BEIRUT (Reuters) - Six hours after tanks and militiamen pulled out of Mazraat al-Qubeir, a Syrian farmer said he returned to find only charred bodies among the smoldering homes of his once-tranquil hamlet.
"There was smoke rising from the buildings and a horrible smell of human flesh burning," said a man who told how he had watched Syrian troops and "shabbiha" gunmen attack his village as he hid in his family olive grove.
"It was like a ghost town," he told Reuters by telephone, asking not to be named because he feared for his safety.
Until now a bloody 15-month-old revolt against Syrian President Bashar al-Assad had barely touched Mazraat al-Qubeir, whose residents had taken little part in the uprising.
On Wednesday, the conflict came to them.
Army tanks surrounded and shelled the hamlet in the afternoon before rolling in, joined by pro-Assad shabbiha toughs on foot, armed with knives, guns and clubs.
"After the army fired on one area, security forces and shabbiha would go inside the houses. I heard gunshots inside three houses, then I saw them come out and burn them," the witness said.
"Most of the time I couldn't hear anything over the artillery fire ... By 8 p.m., they were finished."
Reuters could not immediately substantiate the man's story, but it chimed with several accounts by opposition activists who said they had talked to survivors of the attack.
United Nations monitors, who verified a massacre in which 108 people were killed in Houla on May 25, are investigating.
Their commander said his men had been turned away by troops at checkpoints and civilians on Thursday and U.N. chief Ban Ki-moon said the monitors had even come under small-arms fire.
A pro-government Syrian television station said the U.N. monitors had eventually reached the village.
Ban described events there as "unspeakable barbarity".
Activists say at least 78 people were killed, most of them from one extended Sunni Muslim family living in a score of farm houses on the flat fertile land northwest of the city of Hama.
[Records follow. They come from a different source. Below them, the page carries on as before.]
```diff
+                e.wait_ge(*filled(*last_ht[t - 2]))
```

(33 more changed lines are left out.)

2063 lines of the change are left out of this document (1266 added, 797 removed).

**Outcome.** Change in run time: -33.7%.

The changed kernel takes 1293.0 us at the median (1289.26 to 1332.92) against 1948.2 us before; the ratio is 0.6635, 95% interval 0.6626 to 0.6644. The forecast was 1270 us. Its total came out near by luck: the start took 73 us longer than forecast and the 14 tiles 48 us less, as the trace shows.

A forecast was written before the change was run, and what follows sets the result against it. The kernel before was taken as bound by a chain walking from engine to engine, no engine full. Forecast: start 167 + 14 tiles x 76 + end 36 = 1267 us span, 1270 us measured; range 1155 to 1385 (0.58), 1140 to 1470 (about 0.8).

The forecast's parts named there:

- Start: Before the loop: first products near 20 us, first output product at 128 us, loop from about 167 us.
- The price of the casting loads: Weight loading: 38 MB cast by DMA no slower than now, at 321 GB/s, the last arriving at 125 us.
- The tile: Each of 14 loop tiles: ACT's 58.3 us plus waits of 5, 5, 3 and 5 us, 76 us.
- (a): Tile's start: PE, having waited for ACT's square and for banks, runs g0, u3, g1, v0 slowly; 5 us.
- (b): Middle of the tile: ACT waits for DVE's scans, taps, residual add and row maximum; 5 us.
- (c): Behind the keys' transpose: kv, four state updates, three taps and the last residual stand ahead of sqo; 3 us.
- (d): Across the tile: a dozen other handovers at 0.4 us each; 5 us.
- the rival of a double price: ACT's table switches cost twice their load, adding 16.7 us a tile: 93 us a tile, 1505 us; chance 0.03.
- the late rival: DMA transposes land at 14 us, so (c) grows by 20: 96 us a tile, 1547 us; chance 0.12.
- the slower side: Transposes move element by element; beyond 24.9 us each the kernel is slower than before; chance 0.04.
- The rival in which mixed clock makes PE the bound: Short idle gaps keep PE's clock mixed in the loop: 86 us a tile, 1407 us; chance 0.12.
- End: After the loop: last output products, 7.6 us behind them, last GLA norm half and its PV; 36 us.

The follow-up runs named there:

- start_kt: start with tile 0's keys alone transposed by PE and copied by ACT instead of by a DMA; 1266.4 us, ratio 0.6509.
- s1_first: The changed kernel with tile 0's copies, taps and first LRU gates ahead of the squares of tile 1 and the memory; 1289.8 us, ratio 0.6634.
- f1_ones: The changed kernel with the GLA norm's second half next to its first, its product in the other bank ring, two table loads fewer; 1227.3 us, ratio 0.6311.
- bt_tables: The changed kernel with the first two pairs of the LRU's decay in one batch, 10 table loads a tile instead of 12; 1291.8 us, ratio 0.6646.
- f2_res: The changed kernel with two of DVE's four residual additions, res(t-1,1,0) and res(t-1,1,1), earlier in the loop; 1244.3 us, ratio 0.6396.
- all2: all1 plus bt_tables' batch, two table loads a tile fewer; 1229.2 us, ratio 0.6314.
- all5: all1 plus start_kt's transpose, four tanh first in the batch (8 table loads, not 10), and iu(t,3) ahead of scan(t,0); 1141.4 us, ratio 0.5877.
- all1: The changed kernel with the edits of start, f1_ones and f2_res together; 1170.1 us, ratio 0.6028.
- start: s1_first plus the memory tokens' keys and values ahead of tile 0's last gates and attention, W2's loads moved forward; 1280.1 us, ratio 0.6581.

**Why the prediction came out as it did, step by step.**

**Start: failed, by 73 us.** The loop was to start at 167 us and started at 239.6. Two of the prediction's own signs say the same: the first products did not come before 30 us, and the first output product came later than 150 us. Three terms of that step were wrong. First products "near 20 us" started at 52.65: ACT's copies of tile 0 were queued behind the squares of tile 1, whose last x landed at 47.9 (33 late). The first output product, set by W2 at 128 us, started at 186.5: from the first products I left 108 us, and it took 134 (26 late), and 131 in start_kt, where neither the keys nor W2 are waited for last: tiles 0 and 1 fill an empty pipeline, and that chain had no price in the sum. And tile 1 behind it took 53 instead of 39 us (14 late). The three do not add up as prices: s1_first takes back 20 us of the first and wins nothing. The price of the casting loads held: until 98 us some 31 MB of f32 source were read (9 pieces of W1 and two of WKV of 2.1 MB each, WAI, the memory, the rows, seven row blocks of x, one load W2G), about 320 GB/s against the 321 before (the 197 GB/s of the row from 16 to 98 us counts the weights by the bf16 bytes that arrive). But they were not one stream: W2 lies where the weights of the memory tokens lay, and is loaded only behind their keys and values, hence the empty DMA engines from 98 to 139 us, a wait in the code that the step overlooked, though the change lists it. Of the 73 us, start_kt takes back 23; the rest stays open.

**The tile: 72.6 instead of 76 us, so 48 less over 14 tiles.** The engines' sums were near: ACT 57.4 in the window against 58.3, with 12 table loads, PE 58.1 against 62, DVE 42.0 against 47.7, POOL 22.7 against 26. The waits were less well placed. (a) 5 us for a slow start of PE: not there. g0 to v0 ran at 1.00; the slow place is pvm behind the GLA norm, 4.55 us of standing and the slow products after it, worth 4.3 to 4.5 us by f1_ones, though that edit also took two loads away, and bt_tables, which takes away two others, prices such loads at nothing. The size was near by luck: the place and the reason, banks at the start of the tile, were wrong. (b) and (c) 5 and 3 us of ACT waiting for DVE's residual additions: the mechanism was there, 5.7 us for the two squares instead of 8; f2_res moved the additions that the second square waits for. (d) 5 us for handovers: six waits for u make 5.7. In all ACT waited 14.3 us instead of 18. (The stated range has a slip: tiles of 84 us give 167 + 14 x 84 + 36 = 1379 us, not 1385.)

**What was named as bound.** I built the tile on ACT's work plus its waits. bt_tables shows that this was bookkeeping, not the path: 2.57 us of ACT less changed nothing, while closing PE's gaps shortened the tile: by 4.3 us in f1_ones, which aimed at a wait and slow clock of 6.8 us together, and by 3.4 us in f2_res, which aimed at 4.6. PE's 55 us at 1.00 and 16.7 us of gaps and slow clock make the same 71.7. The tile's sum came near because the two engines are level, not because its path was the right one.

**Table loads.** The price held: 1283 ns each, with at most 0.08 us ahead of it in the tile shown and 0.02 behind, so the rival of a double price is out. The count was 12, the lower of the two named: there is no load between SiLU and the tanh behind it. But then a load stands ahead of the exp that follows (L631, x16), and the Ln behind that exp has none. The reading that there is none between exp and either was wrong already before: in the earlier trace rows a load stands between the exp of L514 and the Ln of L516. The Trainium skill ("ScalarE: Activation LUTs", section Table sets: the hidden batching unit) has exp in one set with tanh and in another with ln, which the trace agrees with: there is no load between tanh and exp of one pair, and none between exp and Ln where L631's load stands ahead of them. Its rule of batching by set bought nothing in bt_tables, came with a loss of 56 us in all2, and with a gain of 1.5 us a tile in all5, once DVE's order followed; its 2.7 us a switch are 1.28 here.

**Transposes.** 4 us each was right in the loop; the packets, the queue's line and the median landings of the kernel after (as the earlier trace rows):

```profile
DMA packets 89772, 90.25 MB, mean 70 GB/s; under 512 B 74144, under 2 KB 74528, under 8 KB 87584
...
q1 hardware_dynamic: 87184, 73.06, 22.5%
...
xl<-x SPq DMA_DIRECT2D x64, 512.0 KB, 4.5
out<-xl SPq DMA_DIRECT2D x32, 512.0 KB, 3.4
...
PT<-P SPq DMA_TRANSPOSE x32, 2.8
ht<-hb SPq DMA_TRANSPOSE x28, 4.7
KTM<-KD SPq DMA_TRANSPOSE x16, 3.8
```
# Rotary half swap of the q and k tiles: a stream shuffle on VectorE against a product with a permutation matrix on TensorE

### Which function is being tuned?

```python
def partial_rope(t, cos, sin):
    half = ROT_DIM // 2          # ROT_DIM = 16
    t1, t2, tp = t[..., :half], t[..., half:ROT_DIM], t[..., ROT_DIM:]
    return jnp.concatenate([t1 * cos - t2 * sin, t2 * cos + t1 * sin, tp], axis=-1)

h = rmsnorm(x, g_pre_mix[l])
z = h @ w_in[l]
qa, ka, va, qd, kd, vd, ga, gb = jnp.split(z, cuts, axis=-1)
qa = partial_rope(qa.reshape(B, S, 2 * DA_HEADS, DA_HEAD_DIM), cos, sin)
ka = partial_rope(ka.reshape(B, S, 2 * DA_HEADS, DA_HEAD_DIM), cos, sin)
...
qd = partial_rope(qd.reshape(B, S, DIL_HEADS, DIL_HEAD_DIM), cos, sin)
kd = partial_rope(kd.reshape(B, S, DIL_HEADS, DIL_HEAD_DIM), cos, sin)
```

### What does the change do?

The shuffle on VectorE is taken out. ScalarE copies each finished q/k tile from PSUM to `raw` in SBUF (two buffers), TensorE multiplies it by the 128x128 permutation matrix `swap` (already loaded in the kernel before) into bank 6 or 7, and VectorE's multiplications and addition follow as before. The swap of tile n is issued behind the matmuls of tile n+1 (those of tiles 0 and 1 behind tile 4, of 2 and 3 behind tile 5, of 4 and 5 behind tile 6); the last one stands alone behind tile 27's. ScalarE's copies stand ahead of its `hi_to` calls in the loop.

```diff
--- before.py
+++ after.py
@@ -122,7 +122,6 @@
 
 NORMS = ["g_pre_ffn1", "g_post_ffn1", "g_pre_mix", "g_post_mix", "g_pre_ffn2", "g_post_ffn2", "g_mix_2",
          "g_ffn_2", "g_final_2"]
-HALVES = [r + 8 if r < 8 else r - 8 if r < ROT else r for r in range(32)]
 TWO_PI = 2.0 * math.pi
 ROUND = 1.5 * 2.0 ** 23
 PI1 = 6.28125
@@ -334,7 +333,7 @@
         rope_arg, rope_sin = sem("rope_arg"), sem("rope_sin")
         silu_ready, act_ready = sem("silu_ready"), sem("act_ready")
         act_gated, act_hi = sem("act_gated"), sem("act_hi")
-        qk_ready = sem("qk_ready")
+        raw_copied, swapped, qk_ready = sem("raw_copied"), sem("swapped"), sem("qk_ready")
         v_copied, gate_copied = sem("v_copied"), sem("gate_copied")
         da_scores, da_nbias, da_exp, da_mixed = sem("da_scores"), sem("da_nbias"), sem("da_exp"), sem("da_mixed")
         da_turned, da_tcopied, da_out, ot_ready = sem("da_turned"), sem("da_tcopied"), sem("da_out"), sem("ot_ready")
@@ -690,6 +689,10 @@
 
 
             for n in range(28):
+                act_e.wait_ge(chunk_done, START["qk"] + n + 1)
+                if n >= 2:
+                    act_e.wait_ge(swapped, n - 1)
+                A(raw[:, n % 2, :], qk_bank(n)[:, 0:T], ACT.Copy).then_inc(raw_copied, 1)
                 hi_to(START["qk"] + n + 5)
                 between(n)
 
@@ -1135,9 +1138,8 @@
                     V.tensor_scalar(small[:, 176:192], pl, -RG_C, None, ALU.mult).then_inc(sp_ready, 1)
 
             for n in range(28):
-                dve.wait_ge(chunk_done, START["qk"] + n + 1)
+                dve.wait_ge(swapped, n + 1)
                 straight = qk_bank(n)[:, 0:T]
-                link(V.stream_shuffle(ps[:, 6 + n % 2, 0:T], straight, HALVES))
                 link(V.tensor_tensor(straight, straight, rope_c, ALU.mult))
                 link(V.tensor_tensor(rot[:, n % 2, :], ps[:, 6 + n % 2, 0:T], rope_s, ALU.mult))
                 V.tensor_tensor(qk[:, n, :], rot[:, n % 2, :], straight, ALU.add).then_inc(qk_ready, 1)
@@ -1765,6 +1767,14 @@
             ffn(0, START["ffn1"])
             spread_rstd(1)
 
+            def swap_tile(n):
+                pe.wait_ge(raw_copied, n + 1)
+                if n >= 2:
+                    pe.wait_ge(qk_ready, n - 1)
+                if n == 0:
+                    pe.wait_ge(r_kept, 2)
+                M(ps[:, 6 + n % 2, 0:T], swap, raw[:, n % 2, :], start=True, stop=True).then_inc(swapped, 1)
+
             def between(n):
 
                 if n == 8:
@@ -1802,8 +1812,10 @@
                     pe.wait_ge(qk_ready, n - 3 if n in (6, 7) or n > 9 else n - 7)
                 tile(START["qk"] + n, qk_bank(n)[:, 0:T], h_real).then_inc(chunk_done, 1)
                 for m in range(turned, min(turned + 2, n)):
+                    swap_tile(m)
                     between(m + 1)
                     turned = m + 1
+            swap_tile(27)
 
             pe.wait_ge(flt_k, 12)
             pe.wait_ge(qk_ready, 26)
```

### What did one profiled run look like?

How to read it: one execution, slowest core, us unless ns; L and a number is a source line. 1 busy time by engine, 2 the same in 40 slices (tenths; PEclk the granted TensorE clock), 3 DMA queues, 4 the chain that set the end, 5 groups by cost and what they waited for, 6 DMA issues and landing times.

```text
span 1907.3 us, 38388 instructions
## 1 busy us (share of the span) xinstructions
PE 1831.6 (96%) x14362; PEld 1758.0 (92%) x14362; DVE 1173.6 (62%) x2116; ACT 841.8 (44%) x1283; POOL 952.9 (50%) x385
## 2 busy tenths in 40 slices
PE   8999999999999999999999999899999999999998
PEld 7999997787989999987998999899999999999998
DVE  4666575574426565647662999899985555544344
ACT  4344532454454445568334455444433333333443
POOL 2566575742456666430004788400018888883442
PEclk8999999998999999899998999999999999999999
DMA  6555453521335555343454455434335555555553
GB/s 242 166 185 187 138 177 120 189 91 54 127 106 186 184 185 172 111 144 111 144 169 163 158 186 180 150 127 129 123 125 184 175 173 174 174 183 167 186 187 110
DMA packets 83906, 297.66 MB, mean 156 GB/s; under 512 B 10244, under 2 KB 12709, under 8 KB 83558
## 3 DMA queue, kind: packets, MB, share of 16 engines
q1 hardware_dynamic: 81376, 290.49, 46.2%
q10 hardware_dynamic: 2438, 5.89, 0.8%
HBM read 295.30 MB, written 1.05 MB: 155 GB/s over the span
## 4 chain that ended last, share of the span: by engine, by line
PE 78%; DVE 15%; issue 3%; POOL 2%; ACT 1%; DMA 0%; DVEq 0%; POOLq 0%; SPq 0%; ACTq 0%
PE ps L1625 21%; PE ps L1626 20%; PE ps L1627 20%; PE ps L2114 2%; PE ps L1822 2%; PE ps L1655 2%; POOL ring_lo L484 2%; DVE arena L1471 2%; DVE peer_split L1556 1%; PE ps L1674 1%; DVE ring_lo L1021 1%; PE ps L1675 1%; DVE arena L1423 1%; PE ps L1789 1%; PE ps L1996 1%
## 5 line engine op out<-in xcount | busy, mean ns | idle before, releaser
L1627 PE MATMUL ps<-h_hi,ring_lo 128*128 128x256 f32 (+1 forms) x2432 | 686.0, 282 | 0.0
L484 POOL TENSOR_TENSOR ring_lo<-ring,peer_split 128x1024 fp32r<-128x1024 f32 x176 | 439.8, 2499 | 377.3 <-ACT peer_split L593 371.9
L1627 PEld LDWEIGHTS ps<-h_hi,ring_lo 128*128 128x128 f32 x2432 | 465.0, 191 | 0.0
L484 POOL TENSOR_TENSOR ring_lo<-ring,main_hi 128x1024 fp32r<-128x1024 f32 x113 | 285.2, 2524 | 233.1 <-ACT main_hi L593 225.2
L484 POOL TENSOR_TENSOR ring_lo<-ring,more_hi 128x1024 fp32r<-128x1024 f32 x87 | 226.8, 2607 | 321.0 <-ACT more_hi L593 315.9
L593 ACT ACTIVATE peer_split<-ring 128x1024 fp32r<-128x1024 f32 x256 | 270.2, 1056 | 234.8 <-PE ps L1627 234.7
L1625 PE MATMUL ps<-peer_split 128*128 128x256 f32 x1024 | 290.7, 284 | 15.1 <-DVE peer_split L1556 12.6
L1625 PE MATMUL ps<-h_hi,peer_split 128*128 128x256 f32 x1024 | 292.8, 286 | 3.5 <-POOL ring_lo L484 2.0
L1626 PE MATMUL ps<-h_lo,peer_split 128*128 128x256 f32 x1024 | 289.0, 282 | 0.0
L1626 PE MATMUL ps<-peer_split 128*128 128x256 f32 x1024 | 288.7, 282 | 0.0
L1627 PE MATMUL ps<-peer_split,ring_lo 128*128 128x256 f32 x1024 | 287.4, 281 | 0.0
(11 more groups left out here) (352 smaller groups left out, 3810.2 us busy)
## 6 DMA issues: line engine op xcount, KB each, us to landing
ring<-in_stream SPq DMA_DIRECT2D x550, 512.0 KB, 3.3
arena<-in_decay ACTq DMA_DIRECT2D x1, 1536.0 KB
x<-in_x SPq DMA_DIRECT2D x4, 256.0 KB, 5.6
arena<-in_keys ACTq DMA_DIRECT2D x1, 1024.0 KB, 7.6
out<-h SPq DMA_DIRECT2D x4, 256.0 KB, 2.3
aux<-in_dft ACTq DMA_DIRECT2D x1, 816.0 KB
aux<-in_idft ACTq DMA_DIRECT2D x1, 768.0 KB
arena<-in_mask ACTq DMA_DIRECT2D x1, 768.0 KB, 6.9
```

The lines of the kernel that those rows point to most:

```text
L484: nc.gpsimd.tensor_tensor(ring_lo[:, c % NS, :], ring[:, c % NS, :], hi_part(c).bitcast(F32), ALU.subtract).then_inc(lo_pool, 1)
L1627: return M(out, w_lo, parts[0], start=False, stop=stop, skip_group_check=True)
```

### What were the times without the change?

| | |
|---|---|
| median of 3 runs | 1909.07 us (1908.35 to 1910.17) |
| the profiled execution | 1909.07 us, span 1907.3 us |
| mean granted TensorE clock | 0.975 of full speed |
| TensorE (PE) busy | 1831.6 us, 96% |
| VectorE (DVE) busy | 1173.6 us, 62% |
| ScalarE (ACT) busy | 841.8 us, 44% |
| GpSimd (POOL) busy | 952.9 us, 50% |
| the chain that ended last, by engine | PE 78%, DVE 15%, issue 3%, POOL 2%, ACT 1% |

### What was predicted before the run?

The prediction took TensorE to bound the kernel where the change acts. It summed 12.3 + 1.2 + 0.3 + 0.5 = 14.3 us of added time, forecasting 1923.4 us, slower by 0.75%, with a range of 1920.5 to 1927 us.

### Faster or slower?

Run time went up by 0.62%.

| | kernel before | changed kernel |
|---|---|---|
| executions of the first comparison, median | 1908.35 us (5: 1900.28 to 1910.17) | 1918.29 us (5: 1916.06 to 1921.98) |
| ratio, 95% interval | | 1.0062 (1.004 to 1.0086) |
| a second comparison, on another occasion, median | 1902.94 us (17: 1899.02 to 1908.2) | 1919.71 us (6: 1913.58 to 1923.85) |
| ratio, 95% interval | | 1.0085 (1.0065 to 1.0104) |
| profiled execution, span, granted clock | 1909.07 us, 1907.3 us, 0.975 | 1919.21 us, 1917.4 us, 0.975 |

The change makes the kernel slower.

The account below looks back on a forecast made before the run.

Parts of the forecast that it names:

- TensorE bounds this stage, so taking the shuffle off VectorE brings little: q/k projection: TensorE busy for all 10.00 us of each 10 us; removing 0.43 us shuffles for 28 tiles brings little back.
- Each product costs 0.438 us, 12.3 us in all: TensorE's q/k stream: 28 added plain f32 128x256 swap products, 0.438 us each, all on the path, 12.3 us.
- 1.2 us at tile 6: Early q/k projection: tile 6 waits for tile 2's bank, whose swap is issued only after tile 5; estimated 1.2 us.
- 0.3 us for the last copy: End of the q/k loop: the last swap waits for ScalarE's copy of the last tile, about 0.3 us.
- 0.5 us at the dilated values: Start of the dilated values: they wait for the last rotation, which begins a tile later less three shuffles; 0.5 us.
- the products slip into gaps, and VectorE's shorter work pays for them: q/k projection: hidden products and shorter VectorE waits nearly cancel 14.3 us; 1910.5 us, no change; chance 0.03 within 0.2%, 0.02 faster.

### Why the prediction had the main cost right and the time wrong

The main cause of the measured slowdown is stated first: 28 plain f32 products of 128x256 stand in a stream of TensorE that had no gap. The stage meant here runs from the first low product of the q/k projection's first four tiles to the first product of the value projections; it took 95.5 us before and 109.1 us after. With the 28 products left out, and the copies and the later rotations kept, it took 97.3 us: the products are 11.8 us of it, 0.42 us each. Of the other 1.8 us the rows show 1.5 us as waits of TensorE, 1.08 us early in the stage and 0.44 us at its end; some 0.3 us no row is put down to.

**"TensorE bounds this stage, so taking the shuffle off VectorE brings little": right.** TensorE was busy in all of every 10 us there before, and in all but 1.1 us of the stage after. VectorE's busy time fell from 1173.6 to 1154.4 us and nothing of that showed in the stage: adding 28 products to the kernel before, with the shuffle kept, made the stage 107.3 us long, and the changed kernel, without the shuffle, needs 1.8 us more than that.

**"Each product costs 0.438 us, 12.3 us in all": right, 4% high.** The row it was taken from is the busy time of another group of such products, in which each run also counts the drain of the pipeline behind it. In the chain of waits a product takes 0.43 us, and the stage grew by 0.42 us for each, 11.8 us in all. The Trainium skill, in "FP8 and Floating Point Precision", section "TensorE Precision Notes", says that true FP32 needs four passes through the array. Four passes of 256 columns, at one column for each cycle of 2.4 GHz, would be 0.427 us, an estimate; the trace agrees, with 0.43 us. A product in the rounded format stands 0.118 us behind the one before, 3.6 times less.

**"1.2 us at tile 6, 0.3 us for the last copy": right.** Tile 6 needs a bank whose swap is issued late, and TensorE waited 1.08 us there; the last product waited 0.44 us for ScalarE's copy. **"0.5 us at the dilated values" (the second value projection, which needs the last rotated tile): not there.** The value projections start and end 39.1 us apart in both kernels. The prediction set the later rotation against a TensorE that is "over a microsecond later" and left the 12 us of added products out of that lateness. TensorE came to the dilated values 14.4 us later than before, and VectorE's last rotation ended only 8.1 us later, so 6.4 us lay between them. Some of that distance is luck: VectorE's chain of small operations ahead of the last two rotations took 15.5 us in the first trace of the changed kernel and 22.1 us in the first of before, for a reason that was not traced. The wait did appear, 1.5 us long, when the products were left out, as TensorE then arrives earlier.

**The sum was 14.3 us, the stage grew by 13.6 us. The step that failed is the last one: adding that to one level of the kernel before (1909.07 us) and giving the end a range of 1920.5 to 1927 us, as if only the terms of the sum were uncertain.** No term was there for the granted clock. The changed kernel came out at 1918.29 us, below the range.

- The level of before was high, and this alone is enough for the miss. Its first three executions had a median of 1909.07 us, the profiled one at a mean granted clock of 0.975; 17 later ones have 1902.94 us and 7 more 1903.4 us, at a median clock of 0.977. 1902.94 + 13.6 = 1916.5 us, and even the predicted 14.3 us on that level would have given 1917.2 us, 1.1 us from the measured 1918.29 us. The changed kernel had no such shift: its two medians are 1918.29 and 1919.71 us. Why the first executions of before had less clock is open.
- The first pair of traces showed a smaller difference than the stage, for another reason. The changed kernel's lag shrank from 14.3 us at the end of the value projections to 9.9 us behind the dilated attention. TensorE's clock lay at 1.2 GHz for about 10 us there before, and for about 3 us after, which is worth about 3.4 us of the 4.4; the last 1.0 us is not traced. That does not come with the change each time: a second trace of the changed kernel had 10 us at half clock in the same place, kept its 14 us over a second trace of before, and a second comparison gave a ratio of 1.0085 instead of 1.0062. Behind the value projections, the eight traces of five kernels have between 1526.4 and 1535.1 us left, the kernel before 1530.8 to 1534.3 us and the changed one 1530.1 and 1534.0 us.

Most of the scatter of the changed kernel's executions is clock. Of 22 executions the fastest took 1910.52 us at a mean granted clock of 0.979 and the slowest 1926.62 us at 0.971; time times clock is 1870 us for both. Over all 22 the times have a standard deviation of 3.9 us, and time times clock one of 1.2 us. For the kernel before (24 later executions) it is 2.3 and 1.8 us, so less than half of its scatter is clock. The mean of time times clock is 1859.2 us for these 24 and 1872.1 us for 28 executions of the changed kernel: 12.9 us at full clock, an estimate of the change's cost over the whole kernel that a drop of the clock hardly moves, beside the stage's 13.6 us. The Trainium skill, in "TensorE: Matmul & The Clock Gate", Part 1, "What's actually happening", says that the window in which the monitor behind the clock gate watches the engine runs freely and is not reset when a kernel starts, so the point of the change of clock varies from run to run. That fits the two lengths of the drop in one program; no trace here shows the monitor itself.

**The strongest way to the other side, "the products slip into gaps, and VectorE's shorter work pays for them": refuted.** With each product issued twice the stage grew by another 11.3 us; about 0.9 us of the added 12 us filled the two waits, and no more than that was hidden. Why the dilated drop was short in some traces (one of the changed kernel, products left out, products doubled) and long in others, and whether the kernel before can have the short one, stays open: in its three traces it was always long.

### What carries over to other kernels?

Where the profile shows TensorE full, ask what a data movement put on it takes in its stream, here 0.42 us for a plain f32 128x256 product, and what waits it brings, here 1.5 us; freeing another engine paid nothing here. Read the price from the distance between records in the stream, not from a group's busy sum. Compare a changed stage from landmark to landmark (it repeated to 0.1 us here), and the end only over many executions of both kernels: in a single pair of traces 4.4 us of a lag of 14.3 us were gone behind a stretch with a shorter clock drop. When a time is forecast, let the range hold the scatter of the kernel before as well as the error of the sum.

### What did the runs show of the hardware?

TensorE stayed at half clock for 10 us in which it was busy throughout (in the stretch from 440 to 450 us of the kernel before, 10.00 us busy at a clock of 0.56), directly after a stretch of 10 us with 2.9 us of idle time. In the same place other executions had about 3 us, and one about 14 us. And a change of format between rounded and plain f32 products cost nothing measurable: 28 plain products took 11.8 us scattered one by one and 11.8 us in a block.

Rising sectarian tensions have sometimes led to bloodshed between rebellious Sunnis and minority Alawites who belong to the same Shi'ite Muslim offshoot as Assad himself.
Syrian authorities denied reports of the killings, which resembled accounts of the Houla massacre, saying security forces had confronted "terrorists" who killed nine women and children.
"PEACEFUL VILLAGERS"
Some activists said anti-Assad insurgents had been operating in areas near the village, home to about 150 people, who may have been targeted in revenge or as collective punishment.
But most said Mazraat al-Qubeir had never joined the revolt against four decades of Assad family rule. The hamlet lies about 20 miles northwest of Hama, where forces loyal to Assad's father crushed armed Islamist uprising 30 years ago, killing many thousands of people and razing whole districts.
"They were peaceful Syrians, neither with the regime nor against it," said one activist, who called himself Abu Ghazi. He named 54 people killed, all but a dozen of them from the al-Yateem family. Three were listed as three years old or younger.
The witness, who claimed he was a Yateem family member, said he had spoken to his brother on a cellphone as gunmen rampaged through the town.
"The last conversation we had, I told him I saw the forces coming to our house," he said.
"After the shabbiha and tanks left, the first thing I did was run to my house. It was burned. All seven people from my house were killed. I saw bodies on the stairs, the bathroom and bedroom. They were all burned."
One activist said Alawites living nearby were responsible.
"Many young men from the Alawite villages around al-Qabeer have died fighting for Assad against the rebels," said Manhal Abu Bakr. "They wanted revenge, and so they took it out on the nearest Sunni village."
BODIES IN BLANKETS
Some 24 victims have yet to be identified, Abu Ghazi said, some because their corpses were so badly burnt. He said many other bodies were dragged away to a nearby Alawite village.
Video footage released on Thursday showed the bodies of at least a dozen women and children, wrapped in colorful blankets and white burial shrouds, packed with frozen water bottles for want of a morgue or any other refrigeration.
Activists said they included a grandmother, her daughter and five grand-children killed in Mazraat al-Qubeir. Charred remains, possibly human body parts, were also visible.
"These are the children of the Mazraat al-Qubeir massacre... Look, you Arabs and Muslims - is this a terrorist?" asked the cameraman, focusing on one of the dead infants.
The killings came less than two weeks after the massacre in Houla, in which children accounted for nearly half the dead.
Assad has denounced the "abominable" Houla killings, saying it was inconceivable that Syrian soldiers could have done them.